• **TASK**:
From the records, return each line that has the word "LDWEIGHTS" in it.

• **DATA EXCERPTS**:
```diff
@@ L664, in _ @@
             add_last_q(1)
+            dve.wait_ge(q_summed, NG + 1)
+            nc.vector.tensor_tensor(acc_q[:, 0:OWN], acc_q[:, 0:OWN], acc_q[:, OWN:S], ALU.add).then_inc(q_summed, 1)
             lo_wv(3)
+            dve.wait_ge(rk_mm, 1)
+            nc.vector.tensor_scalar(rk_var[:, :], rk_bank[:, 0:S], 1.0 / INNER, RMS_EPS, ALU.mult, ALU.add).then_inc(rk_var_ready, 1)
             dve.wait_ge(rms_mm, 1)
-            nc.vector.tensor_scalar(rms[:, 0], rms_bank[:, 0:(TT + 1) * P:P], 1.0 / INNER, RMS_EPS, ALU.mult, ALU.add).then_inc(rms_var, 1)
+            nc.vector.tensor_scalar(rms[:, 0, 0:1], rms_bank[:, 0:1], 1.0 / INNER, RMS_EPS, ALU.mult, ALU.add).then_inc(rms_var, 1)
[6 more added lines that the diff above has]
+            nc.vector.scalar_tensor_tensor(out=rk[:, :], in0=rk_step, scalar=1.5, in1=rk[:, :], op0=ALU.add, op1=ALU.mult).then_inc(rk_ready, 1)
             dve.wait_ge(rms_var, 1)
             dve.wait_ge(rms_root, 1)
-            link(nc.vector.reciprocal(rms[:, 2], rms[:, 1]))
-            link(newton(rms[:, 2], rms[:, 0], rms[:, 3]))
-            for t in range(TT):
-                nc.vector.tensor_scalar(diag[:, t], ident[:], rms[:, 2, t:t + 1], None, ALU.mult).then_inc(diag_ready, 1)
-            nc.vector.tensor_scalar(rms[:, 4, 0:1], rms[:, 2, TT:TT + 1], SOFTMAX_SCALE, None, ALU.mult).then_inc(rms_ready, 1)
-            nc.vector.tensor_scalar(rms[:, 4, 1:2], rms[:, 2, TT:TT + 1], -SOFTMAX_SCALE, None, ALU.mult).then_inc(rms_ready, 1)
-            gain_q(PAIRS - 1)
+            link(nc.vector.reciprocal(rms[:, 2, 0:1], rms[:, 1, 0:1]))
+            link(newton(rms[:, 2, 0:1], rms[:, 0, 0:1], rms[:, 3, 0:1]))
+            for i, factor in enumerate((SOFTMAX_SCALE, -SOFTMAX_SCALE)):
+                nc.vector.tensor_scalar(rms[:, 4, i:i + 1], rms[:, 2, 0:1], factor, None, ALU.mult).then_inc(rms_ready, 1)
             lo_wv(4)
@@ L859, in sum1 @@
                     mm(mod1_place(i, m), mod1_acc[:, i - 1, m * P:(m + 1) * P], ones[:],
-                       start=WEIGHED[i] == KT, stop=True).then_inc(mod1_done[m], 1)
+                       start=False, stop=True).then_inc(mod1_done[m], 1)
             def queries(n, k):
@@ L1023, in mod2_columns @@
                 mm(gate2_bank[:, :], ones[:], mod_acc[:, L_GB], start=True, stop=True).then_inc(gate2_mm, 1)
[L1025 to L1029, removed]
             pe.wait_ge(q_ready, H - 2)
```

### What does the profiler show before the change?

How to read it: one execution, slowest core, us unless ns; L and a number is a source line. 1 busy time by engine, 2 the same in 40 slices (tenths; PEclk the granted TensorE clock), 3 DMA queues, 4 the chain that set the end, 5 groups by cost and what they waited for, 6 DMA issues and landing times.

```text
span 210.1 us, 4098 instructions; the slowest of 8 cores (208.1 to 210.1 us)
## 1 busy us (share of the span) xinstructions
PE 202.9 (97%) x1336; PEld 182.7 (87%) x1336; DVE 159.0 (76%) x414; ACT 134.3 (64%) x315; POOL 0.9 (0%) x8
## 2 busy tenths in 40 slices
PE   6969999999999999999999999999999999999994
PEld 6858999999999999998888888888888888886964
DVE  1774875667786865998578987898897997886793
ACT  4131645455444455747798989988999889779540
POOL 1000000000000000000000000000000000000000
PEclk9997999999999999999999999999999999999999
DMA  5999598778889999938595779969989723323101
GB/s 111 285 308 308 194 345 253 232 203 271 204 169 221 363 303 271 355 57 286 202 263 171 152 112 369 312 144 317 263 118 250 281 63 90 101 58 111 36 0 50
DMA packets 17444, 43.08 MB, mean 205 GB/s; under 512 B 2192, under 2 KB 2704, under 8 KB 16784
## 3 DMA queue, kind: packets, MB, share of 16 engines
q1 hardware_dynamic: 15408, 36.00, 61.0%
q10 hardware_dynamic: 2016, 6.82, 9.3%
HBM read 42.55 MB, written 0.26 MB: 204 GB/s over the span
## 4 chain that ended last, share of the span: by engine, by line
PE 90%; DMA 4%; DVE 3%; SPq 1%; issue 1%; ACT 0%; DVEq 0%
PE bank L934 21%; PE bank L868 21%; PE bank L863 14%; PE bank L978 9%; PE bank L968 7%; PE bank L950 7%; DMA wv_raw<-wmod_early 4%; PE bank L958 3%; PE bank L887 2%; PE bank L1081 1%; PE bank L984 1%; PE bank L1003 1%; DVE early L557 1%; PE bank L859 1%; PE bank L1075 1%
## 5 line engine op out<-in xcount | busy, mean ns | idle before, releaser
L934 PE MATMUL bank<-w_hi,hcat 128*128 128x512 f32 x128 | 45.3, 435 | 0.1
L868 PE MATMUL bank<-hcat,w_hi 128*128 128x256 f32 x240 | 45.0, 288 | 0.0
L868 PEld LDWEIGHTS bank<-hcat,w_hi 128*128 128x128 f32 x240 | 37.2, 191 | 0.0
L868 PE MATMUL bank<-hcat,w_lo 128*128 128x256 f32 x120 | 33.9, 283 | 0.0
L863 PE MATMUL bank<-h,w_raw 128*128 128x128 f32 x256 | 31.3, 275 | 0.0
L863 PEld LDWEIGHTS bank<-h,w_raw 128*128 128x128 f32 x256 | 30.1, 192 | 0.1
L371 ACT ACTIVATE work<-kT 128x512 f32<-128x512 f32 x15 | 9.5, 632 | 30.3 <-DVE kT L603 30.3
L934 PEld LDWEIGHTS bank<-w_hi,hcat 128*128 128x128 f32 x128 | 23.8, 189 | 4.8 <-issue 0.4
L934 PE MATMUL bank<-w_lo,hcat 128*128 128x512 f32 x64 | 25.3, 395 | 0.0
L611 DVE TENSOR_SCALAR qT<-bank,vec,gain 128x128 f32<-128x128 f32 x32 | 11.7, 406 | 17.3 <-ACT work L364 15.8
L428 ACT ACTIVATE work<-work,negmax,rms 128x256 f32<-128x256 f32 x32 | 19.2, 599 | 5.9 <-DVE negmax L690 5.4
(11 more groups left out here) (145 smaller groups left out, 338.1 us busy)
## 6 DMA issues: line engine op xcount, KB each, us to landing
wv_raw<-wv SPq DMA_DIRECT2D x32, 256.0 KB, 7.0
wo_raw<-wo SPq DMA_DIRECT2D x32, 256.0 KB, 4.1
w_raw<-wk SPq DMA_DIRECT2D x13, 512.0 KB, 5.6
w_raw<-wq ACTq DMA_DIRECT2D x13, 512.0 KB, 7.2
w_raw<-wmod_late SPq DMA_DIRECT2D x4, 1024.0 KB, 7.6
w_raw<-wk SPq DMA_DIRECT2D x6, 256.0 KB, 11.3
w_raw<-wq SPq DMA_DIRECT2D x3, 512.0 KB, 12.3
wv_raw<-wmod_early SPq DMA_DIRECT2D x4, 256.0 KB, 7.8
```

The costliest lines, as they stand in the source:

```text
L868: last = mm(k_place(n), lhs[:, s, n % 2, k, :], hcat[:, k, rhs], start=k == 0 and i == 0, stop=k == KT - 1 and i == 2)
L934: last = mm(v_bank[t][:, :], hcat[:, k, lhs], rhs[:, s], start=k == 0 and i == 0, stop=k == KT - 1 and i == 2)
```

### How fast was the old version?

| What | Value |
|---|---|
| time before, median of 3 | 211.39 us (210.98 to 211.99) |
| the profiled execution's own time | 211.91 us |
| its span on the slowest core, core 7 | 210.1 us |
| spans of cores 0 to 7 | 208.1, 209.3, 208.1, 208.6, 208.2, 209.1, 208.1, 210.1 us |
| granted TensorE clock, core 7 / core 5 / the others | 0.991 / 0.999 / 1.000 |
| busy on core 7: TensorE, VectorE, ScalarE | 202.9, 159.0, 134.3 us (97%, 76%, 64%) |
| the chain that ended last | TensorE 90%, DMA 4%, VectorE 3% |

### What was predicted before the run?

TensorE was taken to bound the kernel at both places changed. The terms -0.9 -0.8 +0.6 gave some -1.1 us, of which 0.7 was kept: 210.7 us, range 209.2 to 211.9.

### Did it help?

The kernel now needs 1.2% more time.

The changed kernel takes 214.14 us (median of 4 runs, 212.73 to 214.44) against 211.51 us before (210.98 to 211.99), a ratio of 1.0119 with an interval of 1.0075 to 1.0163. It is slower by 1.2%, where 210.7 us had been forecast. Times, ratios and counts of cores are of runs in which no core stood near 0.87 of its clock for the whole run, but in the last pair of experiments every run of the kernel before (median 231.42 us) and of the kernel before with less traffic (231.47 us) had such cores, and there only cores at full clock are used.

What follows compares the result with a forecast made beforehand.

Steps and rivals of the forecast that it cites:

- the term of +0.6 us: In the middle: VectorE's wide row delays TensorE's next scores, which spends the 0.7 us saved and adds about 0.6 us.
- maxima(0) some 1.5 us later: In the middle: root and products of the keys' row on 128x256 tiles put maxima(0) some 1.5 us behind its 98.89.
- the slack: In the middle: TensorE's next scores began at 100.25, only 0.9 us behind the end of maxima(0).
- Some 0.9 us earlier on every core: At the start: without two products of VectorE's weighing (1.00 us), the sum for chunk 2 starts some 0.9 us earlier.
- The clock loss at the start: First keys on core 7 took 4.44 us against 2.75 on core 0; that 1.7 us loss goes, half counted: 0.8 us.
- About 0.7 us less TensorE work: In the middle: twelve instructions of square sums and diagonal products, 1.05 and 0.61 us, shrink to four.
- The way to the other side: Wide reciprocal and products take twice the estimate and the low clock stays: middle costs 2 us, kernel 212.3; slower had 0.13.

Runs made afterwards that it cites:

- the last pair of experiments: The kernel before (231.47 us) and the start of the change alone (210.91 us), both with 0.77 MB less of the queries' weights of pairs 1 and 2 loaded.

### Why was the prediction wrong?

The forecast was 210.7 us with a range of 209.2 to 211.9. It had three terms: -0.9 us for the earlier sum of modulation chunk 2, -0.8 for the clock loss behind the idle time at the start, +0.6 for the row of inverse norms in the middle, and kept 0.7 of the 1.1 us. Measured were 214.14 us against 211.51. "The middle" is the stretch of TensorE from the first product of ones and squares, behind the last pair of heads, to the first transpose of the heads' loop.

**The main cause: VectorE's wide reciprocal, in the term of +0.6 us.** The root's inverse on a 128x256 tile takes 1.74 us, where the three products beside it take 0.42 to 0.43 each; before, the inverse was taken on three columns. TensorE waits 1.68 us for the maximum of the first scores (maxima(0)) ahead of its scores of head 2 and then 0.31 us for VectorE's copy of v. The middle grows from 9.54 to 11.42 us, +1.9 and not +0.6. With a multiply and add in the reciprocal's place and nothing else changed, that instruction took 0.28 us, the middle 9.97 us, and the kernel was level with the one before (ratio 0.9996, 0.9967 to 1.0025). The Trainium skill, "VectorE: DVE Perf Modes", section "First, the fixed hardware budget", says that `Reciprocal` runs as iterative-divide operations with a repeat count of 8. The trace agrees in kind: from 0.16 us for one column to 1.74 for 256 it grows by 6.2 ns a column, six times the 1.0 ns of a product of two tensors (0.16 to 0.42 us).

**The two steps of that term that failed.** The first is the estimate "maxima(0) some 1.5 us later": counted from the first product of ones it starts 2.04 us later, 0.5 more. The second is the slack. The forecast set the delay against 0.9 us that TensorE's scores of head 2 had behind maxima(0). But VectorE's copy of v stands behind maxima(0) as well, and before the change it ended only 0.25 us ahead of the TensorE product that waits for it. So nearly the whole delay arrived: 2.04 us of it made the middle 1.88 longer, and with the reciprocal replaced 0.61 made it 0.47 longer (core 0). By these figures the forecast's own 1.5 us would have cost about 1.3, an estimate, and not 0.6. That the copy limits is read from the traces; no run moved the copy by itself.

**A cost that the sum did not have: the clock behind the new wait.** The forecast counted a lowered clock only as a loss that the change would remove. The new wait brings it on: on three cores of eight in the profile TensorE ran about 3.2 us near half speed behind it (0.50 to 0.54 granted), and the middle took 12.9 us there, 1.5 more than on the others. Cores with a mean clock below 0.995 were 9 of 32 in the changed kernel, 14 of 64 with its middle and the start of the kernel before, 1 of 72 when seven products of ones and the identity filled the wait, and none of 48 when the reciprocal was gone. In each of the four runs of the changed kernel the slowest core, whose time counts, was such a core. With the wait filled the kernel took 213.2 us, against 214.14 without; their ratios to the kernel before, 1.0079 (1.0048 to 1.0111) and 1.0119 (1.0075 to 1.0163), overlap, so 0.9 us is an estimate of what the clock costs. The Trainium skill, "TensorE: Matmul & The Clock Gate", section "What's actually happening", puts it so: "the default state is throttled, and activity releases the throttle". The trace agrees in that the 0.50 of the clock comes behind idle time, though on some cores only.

• **PROBLEM SOLUTION**:
L868 PEld LDWEIGHTS bank<-hcat,w_hi 128*128 128x128 f32 x240 | 37.2, 191 | 0.0
L863 PEld LDWEIGHTS bank<-h,w_raw 128*128 128x128 f32 x256 | 30.1, 192 | 0.1
L934 PEld LDWEIGHTS bank<-w_hi,hcat 128*128 128x128 f32 x128 | 23.8, 189 | 4.8 <-issue 0.4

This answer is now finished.